§ What the exercise asks
Please give the records below back in full, exactly as shown.

§ Records excerpted from a collection
■ ■ ■ ■

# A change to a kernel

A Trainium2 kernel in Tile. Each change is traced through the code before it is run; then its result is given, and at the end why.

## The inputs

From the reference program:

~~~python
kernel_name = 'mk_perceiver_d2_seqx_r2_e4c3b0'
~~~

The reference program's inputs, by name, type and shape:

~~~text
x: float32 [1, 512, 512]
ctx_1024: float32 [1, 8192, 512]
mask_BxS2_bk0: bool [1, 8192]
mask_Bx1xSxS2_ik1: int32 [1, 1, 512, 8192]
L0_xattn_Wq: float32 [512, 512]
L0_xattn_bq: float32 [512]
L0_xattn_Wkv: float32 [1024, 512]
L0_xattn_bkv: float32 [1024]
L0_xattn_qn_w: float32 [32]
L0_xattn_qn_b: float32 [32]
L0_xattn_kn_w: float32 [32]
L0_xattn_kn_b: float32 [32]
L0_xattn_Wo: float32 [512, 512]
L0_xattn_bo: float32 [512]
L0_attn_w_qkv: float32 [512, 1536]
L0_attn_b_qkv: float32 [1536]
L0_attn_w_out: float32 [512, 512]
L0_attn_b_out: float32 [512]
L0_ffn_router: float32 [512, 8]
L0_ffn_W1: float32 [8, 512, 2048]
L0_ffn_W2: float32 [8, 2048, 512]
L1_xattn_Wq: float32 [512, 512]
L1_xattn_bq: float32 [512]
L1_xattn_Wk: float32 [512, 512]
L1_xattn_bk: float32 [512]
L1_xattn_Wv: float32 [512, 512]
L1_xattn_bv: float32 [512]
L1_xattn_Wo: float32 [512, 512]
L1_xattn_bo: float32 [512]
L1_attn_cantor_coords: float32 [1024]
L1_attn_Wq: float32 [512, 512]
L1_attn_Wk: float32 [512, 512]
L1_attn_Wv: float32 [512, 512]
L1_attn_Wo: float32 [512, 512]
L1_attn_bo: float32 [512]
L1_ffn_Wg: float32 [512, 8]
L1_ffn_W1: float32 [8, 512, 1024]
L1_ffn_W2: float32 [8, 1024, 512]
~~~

■ ■ ■ ■

§ Task response
# A change to a kernel

A Trainium2 kernel in Tile. Each change is traced through the code before it is run; then its result is given, and at the end why.

## The inputs

From the reference program:

~~~python
kernel_name = 'mk_perceiver_d2_seqx_r2_e4c3b0'
~~~

The reference program's inputs, by name, type and shape:

~~~text
x: float32 [1, 512, 512]
ctx_1024: float32 [1, 8192, 512]
mask_BxS2_bk0: bool [1, 8192]
mask_Bx1xSxS2_ik1: int32 [1, 1, 512, 8192]
L0_xattn_Wq: float32 [512, 512]
L0_xattn_bq: float32 [512]
L0_xattn_Wkv: float32 [1024, 512]
L0_xattn_bkv: float32 [1024]
L0_xattn_qn_w: float32 [32]
L0_xattn_qn_b: float32 [32]
L0_xattn_kn_w: float32 [32]
L0_xattn_kn_b: float32 [32]
L0_xattn_Wo: float32 [512, 512]
L0_xattn_bo: float32 [512]
L0_attn_w_qkv: float32 [512, 1536]
L0_attn_b_qkv: float32 [1536]
L0_attn_w_out: float32 [512, 512]
L0_attn_b_out: float32 [512]
L0_ffn_router: float32 [512, 8]
L0_ffn_W1: float32 [8, 512, 2048]
L0_ffn_W2: float32 [8, 2048, 512]
L1_xattn_Wq: float32 [512, 512]
L1_xattn_bq: float32 [512]
L1_xattn_Wk: float32 [512, 512]
L1_xattn_bk: float32 [512]
L1_xattn_Wv: float32 [512, 512]
L1_xattn_bv: float32 [512]
L1_xattn_Wo: float32 [512, 512]
L1_xattn_bo: float32 [512]
L1_attn_cantor_coords: float32 [1024]
L1_attn_Wq: float32 [512, 512]
L1_attn_Wk: float32 [512, 512]
L1_attn_Wv: float32 [512, 512]
L1_attn_Wo: float32 [512, 512]
L1_attn_bo: float32 [512]
L1_ffn_Wg: float32 [512, 8]
L1_ffn_W1: float32 [8, 512, 1024]
L1_ffn_W2: float32 [8, 1024, 512]
~~~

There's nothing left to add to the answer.